• **Directions for this task**
Present the count of lines in the entries below that hold "becomes", and present nothing else.

• **Material to process**
═══
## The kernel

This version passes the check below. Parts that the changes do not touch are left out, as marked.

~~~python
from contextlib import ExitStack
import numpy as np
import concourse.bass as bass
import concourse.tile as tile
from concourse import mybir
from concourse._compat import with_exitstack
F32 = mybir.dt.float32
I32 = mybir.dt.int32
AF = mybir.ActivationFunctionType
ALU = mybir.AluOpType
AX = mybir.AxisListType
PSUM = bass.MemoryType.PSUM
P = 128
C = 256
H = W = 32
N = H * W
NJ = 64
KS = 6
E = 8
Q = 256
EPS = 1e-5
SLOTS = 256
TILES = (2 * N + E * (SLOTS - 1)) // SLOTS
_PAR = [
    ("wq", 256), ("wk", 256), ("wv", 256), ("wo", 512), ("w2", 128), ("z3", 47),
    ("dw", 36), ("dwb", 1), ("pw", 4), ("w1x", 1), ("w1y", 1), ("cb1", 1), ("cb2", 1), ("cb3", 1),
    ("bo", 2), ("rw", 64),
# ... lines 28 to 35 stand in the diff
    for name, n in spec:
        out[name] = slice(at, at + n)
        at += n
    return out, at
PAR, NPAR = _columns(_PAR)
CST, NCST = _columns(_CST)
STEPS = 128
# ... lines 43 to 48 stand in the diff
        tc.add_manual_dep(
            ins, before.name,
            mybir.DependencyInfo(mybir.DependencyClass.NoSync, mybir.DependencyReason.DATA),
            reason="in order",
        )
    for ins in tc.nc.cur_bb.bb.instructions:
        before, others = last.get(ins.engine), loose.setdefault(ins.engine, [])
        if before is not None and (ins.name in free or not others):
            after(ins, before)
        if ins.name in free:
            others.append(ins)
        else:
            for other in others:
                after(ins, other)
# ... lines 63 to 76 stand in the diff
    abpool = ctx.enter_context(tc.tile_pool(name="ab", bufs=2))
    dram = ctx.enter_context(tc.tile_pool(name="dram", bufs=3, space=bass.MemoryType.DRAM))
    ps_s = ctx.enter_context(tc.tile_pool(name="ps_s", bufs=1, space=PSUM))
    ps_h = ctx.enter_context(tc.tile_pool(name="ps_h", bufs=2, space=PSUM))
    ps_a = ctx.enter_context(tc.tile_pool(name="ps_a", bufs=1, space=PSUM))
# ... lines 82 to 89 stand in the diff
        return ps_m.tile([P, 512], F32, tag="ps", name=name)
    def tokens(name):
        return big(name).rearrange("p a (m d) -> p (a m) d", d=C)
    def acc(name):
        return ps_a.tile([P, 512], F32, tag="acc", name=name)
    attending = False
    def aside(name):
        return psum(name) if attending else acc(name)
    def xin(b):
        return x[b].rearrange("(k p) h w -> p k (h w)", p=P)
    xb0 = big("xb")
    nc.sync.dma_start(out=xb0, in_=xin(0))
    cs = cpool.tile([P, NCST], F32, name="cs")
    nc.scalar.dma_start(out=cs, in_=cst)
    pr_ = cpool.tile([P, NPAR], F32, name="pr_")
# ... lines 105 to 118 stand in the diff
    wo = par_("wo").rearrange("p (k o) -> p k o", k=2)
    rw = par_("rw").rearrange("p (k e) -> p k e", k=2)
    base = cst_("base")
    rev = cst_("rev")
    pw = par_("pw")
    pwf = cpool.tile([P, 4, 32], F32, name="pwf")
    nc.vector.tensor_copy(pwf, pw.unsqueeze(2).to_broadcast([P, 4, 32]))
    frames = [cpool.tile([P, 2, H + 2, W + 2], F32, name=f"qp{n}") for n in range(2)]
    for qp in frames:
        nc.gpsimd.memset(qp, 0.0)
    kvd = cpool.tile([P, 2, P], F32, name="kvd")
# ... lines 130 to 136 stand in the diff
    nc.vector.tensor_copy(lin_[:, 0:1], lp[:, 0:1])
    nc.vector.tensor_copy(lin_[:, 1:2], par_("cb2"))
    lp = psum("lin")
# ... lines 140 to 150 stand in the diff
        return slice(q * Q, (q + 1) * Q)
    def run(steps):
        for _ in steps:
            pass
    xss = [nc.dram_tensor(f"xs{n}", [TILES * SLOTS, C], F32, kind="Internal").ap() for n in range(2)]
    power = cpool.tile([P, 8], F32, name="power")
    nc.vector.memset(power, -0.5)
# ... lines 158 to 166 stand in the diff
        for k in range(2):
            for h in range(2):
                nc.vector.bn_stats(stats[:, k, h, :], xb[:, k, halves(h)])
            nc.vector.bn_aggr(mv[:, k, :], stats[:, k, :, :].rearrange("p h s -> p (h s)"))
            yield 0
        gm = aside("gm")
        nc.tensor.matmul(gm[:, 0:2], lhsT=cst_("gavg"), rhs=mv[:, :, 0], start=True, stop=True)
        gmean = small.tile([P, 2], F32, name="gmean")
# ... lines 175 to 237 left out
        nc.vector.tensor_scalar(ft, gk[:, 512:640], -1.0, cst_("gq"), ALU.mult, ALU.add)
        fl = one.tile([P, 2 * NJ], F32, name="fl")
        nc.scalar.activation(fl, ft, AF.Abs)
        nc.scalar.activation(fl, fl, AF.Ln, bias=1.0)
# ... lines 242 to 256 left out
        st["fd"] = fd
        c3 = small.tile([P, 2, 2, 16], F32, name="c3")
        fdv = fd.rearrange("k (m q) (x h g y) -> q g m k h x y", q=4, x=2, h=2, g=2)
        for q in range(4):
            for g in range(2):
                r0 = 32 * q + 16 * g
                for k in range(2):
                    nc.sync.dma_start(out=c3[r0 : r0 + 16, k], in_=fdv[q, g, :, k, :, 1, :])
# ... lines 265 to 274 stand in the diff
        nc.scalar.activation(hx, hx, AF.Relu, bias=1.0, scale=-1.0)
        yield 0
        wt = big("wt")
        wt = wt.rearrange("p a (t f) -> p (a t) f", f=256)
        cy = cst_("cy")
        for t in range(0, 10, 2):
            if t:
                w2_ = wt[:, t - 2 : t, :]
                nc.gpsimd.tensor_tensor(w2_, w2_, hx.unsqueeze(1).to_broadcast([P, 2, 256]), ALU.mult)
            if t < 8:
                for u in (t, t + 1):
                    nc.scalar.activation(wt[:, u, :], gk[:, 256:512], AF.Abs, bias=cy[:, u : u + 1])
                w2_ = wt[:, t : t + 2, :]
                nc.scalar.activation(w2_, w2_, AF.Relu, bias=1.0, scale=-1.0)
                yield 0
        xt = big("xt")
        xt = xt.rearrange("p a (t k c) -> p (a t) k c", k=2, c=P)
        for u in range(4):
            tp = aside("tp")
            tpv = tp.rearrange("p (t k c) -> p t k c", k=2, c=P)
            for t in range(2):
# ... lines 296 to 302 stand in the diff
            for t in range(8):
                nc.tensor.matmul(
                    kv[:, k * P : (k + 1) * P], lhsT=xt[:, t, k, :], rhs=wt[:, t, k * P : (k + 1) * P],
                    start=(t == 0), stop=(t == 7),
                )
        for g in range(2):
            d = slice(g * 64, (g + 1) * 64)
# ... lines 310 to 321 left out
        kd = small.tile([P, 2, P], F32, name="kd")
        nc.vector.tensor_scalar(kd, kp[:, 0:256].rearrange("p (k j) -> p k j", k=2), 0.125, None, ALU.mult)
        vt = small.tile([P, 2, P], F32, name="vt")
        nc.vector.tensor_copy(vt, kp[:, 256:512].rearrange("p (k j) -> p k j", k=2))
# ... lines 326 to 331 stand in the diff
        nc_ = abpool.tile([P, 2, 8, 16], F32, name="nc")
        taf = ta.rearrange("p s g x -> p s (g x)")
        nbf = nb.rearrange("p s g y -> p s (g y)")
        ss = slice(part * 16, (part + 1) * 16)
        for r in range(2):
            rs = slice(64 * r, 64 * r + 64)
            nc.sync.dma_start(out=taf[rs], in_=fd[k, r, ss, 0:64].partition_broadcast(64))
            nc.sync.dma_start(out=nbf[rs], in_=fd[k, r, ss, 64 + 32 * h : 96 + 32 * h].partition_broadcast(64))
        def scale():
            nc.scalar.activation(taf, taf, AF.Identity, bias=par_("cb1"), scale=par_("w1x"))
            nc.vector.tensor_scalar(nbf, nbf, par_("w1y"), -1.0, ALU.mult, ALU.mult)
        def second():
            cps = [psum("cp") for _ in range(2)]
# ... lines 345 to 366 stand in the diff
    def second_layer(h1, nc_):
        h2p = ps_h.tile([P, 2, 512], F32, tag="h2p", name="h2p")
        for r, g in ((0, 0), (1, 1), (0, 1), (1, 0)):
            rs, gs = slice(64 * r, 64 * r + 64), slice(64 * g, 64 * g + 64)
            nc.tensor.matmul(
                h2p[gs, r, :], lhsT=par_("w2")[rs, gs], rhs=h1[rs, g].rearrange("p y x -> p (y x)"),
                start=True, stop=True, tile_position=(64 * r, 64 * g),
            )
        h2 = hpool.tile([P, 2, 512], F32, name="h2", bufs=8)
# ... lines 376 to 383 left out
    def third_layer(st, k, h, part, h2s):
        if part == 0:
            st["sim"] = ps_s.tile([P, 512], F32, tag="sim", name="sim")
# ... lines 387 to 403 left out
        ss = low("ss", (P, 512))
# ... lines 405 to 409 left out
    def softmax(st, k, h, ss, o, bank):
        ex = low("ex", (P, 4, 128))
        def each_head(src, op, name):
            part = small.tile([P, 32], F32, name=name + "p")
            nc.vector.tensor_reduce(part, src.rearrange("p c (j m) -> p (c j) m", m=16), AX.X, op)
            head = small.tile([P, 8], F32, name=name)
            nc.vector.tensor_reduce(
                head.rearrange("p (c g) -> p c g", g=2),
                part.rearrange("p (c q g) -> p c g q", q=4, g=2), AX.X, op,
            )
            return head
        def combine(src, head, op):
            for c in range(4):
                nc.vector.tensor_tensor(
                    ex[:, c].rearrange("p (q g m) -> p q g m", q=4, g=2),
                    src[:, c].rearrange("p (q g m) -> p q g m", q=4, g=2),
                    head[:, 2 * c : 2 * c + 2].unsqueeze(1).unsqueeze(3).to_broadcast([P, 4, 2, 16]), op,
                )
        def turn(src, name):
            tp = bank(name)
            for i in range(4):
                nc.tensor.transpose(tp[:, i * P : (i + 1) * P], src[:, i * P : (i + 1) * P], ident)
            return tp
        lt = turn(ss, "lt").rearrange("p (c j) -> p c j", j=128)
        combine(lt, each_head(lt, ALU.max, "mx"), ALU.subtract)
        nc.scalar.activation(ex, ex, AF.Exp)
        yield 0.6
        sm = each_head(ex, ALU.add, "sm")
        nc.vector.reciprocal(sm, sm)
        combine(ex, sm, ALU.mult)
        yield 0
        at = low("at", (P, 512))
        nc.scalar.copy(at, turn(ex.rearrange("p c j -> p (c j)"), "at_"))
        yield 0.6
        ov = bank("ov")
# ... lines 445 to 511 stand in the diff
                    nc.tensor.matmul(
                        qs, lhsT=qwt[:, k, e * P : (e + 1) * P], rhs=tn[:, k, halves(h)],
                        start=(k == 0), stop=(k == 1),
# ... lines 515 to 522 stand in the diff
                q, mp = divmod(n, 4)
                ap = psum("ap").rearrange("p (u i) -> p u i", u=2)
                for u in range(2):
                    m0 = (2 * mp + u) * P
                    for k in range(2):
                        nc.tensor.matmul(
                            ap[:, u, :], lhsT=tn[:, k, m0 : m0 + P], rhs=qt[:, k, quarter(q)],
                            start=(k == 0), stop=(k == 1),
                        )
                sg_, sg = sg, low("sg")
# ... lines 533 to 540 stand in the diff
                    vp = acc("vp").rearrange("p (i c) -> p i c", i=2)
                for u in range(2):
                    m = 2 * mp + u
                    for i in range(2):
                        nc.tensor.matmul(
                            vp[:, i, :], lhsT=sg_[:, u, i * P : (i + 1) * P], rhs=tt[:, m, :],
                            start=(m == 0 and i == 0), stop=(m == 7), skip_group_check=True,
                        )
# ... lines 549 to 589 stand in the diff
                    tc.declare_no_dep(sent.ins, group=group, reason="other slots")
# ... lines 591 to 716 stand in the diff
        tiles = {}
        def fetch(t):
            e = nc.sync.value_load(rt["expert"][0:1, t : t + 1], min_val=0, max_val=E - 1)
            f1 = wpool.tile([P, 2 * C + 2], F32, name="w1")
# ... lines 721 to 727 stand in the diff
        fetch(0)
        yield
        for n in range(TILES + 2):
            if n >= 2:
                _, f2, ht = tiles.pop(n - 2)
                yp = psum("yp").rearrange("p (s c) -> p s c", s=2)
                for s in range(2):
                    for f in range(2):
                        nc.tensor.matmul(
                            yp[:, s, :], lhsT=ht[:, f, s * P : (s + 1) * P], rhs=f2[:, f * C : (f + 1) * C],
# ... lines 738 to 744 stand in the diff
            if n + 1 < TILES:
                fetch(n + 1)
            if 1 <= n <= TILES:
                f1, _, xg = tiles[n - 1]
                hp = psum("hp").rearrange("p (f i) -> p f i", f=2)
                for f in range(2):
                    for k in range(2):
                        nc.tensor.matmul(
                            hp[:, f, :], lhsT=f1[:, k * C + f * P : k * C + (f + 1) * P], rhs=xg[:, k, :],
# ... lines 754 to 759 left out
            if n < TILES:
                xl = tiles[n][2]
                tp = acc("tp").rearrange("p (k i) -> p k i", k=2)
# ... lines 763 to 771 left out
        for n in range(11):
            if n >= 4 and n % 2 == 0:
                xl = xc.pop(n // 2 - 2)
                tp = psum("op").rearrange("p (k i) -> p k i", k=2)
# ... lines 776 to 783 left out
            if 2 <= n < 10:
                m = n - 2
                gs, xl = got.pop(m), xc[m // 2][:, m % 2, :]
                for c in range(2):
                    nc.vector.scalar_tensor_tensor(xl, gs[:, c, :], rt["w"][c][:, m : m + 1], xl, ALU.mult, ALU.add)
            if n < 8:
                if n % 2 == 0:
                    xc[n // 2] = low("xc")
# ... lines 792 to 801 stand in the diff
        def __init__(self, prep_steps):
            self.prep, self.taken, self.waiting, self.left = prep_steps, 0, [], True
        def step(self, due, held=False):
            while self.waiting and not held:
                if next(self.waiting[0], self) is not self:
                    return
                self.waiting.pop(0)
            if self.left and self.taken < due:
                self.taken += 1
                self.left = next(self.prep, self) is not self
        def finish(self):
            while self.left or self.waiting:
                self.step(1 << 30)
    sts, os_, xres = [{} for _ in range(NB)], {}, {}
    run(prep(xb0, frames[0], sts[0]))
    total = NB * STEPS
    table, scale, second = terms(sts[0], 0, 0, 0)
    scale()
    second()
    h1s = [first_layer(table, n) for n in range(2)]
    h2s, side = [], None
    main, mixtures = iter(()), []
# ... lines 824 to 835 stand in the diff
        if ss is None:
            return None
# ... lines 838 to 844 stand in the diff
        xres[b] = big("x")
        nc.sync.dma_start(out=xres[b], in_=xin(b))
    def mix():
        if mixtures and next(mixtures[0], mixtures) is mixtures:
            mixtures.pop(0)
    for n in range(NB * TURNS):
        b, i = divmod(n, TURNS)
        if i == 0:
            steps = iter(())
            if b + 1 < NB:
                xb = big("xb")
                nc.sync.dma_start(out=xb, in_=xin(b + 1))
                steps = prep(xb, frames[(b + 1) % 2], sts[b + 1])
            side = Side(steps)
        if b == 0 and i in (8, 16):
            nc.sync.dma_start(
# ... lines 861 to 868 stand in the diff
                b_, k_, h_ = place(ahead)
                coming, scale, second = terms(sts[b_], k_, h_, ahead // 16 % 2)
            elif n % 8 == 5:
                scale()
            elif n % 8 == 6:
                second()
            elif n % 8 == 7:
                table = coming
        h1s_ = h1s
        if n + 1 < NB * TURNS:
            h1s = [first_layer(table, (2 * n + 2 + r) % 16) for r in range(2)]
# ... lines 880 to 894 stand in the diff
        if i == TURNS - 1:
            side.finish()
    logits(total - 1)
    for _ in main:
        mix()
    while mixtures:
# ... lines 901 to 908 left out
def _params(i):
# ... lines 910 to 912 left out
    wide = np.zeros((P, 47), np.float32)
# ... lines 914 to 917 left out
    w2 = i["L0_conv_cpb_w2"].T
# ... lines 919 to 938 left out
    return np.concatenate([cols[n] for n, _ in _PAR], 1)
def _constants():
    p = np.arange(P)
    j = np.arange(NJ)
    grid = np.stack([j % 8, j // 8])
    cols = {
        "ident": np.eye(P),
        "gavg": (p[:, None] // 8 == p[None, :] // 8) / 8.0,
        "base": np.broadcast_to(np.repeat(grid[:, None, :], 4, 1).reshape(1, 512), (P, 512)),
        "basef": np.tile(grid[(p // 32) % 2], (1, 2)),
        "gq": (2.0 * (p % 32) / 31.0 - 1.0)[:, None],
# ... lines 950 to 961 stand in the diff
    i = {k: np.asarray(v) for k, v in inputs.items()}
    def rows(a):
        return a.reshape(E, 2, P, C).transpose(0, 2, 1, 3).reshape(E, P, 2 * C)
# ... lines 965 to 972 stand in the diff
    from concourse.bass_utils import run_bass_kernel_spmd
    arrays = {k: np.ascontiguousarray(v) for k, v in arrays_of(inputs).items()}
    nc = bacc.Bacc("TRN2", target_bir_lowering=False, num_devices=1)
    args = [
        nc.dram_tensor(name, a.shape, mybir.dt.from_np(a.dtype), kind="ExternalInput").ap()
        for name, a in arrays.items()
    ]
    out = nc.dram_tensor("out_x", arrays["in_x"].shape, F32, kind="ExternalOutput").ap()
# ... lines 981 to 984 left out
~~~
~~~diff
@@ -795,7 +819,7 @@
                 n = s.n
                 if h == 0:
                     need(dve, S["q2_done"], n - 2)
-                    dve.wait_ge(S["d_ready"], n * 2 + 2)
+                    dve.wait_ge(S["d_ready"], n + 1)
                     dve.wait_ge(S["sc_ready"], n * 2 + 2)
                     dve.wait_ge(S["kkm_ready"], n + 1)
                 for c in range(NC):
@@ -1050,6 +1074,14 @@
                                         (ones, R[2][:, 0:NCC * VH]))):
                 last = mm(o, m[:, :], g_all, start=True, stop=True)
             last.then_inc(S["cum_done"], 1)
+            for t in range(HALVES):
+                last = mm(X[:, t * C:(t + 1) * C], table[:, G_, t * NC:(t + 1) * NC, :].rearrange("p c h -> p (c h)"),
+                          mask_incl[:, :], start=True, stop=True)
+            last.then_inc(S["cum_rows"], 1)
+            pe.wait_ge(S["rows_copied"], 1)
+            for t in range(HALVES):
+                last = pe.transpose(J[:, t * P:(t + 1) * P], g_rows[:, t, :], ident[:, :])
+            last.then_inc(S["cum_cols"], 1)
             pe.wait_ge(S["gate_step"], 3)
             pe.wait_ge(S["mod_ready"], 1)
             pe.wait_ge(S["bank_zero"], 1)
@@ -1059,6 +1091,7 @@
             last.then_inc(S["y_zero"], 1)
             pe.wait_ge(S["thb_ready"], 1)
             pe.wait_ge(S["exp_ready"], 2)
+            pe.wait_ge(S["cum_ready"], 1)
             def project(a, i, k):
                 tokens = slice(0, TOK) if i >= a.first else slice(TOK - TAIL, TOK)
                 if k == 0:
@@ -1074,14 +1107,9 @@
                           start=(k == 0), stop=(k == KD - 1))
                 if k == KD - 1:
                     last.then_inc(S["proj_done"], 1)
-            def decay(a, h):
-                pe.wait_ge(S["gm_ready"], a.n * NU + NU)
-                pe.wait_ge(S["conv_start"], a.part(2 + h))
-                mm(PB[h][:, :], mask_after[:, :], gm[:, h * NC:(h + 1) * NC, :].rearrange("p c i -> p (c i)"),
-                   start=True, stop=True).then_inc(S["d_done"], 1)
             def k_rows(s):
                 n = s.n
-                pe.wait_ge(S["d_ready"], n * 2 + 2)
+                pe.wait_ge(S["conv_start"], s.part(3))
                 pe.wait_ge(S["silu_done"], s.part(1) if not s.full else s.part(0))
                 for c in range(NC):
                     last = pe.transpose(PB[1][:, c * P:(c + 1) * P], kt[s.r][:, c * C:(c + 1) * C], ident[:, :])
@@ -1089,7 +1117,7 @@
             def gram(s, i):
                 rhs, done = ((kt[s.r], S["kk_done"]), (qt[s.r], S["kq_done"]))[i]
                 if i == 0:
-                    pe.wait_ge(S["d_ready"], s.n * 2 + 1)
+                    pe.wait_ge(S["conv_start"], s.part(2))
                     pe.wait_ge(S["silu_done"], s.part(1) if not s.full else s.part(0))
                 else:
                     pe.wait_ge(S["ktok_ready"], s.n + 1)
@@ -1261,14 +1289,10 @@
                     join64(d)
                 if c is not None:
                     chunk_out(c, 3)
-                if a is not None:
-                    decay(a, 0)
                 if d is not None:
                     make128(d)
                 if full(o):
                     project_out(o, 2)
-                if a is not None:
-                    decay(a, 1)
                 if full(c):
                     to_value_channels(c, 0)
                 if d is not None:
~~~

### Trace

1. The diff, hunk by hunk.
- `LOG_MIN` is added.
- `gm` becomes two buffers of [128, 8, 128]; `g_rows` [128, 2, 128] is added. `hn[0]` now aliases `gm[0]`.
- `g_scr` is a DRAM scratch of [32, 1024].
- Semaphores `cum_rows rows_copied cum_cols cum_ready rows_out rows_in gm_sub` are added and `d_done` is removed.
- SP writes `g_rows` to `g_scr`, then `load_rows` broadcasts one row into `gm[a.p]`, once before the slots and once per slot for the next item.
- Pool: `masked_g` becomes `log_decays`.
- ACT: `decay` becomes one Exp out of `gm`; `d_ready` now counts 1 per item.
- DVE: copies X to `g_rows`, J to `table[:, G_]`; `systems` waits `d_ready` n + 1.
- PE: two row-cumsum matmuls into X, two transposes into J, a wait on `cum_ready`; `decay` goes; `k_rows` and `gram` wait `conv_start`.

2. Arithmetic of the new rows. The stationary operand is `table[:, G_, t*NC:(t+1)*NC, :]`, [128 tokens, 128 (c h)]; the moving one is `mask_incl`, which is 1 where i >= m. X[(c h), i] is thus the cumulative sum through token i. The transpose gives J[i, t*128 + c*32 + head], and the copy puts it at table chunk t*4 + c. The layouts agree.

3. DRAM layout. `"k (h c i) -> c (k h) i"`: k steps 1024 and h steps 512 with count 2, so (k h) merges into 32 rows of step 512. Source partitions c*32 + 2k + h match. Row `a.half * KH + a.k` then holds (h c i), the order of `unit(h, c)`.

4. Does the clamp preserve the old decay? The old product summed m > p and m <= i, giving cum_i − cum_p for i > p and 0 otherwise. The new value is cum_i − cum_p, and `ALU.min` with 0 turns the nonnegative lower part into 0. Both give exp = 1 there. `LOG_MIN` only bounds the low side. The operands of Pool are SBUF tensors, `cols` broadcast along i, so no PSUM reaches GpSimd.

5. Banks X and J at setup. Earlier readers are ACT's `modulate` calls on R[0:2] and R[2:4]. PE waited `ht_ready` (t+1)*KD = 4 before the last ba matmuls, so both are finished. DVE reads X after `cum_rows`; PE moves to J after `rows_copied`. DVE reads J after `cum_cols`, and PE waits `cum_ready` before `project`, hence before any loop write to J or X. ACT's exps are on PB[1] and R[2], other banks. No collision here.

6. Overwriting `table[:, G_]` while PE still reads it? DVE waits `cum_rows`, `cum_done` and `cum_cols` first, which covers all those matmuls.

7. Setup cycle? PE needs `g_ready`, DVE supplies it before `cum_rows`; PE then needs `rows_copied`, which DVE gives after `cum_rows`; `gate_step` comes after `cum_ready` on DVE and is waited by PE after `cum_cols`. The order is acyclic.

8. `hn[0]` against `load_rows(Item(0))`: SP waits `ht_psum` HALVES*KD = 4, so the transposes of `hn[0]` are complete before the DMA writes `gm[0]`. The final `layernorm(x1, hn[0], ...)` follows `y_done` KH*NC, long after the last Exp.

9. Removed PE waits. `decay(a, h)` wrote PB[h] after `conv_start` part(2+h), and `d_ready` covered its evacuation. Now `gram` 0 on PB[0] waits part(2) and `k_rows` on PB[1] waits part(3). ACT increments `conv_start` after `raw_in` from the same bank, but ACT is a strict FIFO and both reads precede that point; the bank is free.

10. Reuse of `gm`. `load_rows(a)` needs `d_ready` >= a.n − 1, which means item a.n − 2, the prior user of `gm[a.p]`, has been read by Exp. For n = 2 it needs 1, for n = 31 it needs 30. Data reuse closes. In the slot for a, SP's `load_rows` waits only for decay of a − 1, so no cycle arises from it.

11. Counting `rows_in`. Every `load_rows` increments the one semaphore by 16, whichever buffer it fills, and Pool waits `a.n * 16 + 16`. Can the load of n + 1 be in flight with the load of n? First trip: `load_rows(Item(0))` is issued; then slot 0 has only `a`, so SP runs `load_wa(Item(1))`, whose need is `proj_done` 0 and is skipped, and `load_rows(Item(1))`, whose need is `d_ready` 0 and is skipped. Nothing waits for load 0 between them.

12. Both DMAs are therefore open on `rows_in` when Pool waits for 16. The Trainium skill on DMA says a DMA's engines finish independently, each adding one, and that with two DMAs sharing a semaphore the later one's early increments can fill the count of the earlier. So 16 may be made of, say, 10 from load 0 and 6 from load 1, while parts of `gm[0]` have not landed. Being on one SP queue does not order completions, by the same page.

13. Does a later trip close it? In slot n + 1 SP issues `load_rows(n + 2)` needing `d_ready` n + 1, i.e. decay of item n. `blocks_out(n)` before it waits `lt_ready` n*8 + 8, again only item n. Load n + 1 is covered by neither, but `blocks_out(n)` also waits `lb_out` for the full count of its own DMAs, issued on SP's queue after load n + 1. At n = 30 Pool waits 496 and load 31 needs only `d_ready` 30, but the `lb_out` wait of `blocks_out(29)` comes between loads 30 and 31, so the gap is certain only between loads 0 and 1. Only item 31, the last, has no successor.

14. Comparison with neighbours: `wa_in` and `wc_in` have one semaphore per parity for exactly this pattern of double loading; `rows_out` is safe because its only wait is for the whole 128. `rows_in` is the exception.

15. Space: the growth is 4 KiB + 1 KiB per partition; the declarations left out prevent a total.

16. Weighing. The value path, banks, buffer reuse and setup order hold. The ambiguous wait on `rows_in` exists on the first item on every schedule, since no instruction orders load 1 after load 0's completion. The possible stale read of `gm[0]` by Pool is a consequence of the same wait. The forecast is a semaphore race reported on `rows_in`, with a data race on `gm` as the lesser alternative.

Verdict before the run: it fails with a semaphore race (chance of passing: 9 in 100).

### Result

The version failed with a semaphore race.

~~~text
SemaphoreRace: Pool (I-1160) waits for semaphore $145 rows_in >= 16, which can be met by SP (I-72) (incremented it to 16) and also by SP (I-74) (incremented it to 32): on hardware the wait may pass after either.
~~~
═══
• **Exercise output**
3